Sometimes I wonder if I'm overly sensitive or it's just because I'm a 14-year-old girl. It seems like every time someone makes a comment even slightly mean to me, tears start forming behind my eyes. Everything that's even remotely sad hurts my soul! And, I don't understand why. lol. Sometimes, I feel like everyone's scapegoat. I feel like people think, 'Oh Rachel's so nice and sweet, she won't mind if I let my anger out on her. She'll understand.' And, I don't understand. I just feel like people use me as an emotional punching bag. It's not like I'm weak or anything, I'm just sensitive to other's feelings. And I guess people take that as a ticket to be mean to me.
Its a teenage thing once you leave school you don't give a shit lol {ok I didn't give a shit when I was in school but I'm weird }
Empathy's like money; If people have less of it than you do they'll act like you owe them yours. Giving empathy to assholes is like giving $$$ to an alcoholic; he might look like he needs it but you can never give him enough and he's just going to waste what you give him. Save some for yourself and people that won't abuse it.
being sensitive is deffinitly not a bad thing. im exttreamly sensive too. i ant even watch violent movies any mnore but thats just becsaue its a lot harder for me to be desensitized then many other people. You basicly at your natureal state and all the crap that is in society today messes around with everyone eles. its so obvious you just havto open your eyes and see it.
It can be bothersome... not really in an emotional sense to me. It's moreso bothersome. I really can think for myself without an artificial half-assed work environment at school and I really don't need one in my life in general either. So I'd rather opt to experience all environments or stay within my own... total opposites, I know, but often opposites can be moreso alike in some situations.
I'm like that a lot too, when I'm in an arguement lots of the times I'll start crying. I cry when I see certain ads (like for those orphan-saving groups on TV and Humane Society stuff). Just find people who accept and embrace sensitivity, it usually means you are very empathetic and creative
I don't mean I haven't done that either. Last time that happened was a couple weeks ago during a special on aids in Africa. I've come to realize it's not what's given to them, it's how much you can give while focusing on how it is given.
i dont know.. im still like that a lot. i dont think it's a bad thing but for me... it didnt just go away... i had to force it away. because the more you show the world that you get upset, the more they act like asses. just a warning. but in MY opinion (which doesnt mean much in the world), i think it's a good thing.
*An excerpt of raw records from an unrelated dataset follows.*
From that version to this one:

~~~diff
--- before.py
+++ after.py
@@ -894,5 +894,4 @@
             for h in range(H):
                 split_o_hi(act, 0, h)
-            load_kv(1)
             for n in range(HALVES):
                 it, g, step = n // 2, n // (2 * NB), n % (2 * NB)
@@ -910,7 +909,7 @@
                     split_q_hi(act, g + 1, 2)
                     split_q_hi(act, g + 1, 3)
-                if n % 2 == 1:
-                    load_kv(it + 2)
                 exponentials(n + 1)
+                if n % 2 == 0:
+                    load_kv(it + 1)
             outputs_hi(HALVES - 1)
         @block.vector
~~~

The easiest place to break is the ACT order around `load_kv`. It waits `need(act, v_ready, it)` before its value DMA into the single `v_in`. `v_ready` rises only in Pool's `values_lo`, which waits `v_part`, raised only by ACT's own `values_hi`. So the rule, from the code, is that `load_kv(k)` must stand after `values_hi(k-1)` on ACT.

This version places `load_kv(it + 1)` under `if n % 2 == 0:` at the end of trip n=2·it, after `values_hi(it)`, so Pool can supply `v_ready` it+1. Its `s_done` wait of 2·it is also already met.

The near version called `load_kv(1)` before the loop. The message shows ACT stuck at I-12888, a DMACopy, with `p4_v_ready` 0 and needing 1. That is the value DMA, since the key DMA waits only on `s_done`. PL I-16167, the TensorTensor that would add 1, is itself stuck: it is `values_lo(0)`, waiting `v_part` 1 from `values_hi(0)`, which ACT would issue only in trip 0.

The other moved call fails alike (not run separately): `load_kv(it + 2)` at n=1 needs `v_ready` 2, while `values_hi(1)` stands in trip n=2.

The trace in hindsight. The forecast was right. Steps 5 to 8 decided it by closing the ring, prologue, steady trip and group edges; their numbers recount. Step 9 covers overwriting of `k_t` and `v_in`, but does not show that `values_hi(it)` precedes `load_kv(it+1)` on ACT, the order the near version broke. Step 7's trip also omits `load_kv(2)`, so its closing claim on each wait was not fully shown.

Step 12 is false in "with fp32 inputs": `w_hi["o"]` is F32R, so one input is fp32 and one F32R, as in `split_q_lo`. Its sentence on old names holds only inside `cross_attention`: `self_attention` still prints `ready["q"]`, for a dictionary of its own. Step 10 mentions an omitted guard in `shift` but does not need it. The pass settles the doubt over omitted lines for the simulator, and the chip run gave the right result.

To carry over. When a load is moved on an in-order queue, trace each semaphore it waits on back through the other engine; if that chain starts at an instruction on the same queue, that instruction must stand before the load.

sympathy... empathy... it's wether you put a meaning to it all or not for without soul, feeling, and definition, there is nothing as without two, it ceases to exist... of course, some things people just have faith in but they don't always think it or speak it... such as soul... nobody has ever seen this soul we speak of... but we think it's there... just as we think Allah or God may exist... we know Buddha existed... but he did not want to be known as a "god" as he spoke of himself as a teacher... I think he was a Siddhartha that's all that matters right? We can call anybody a god but if there's no meaning about what they gave forth, it won't matter either way. It's the same thing. It's what you put towards the person and how you reflect on things that they said... teachings... teachings. Of course, some view don't view them as teachings. I once bought a statue of Buddha and someone became very offended... Sometimes shit only has to make sense to yourself, and in other times, it makes sense to others... and it's all based on what you believe. You can only tie together so much when you have billions of minds... sometimes great minds think oppositely, opposites sometimes attract, and often are different... I feel like a complete dumbass after I type this kind of stuff but I like getting it out of my mind and into words... I feel as if I'm in a very strange mood tonight, but no moods or moments can ever be relived, only replicated... and this may make sense or not, I think it's quite random, but why is Finding Nemo blasting off to my 3 O'clock... I've never seen the movie... I've never seen many movies. I left my book that I just bought the other day ago... at my friend's house. ergh... oh well. I need to get to the post office likeeeeee... tomorrow?